It is an old and time-honored system that has served the industry incredibly well. It’s effective. It weeds out fraud or points to errors in logic and research that the author/s may not have been aware of. In short, if a publisher accepts a paper, it’s a guarantee of sorts that the materials contained are both plausible, possible, and properly researched. It is validation by your peers and it means a lot in the industry. Or it used to.

As with all things, this time has now passed, thanks in no small part to the age of the internet. A large percentage of scientific publications are no longer reliable. The industry has been fundamentally changed by the introduction of open access (OA). Fraudsters and less than ethical companies and players have entered the market with profit as their only motivation.
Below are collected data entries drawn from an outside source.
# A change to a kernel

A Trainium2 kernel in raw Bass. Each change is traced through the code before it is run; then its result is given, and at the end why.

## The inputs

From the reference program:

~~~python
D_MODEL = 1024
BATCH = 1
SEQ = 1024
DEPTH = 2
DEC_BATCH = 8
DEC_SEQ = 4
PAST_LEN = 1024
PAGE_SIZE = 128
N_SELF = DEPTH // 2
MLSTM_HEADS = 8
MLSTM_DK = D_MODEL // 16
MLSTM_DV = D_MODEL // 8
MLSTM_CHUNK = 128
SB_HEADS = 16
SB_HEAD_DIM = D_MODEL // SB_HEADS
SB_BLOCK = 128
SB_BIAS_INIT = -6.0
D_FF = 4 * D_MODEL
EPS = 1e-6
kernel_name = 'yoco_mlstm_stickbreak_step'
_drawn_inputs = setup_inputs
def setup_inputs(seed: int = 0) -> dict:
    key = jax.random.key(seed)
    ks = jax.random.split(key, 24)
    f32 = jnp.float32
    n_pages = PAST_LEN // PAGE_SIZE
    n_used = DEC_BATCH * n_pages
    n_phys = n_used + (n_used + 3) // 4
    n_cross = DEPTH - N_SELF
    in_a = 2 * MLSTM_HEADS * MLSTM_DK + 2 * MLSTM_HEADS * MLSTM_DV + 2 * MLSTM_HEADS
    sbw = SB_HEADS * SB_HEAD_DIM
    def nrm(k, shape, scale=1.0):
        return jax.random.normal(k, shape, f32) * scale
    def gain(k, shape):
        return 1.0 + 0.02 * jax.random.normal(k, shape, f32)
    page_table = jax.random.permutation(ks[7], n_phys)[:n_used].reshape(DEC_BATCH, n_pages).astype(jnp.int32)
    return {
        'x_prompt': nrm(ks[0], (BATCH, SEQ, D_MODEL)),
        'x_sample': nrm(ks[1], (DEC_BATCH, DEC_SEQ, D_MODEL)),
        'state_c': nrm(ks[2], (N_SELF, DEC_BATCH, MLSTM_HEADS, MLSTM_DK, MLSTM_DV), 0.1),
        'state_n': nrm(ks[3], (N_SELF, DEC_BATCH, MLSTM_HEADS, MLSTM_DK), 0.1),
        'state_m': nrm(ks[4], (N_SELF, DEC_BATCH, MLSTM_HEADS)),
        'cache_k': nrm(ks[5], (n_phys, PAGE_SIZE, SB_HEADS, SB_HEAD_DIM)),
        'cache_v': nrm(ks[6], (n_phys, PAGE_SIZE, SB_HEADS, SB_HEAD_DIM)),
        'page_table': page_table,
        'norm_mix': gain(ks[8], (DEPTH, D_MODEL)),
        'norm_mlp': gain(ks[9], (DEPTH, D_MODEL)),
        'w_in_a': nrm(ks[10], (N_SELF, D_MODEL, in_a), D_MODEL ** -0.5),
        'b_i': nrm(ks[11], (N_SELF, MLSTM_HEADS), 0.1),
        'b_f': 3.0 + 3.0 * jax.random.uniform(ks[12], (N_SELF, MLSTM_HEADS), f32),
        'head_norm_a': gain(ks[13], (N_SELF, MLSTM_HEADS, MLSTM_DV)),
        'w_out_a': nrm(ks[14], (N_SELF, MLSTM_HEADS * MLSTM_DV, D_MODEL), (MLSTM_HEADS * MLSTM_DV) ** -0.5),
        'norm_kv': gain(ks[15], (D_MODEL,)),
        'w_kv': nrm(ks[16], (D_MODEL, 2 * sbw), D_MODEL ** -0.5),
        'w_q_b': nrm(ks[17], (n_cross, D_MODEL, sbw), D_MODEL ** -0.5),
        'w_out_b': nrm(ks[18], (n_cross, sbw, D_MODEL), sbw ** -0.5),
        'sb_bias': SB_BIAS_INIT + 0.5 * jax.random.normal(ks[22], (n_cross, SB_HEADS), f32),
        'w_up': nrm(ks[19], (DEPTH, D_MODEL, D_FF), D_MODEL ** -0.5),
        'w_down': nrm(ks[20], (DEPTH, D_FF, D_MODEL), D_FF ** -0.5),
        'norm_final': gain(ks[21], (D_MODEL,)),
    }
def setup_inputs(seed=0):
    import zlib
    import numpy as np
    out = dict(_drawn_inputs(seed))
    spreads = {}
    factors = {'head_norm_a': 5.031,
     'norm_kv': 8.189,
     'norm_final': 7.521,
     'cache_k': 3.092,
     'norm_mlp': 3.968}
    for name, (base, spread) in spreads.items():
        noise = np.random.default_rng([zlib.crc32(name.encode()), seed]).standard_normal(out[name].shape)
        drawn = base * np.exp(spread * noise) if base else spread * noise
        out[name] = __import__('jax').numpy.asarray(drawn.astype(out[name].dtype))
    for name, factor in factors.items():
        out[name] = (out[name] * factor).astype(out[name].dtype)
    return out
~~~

You can now publish a paper in many predatory journals without concern for the annoyance of peer review. All you need to do is pay to get your paper published, and thousands upon thousands of authors take advantage of this on a daily basis. You can then reference your published ‘scientific’ article on pigs flying and roadrunners living underwater.

Do this multiple times across multiple journals, attend a conference or two, offered by the same journals, and suddenly you appear to the layman, and apparently a large percentage of the scientific community, to be credible.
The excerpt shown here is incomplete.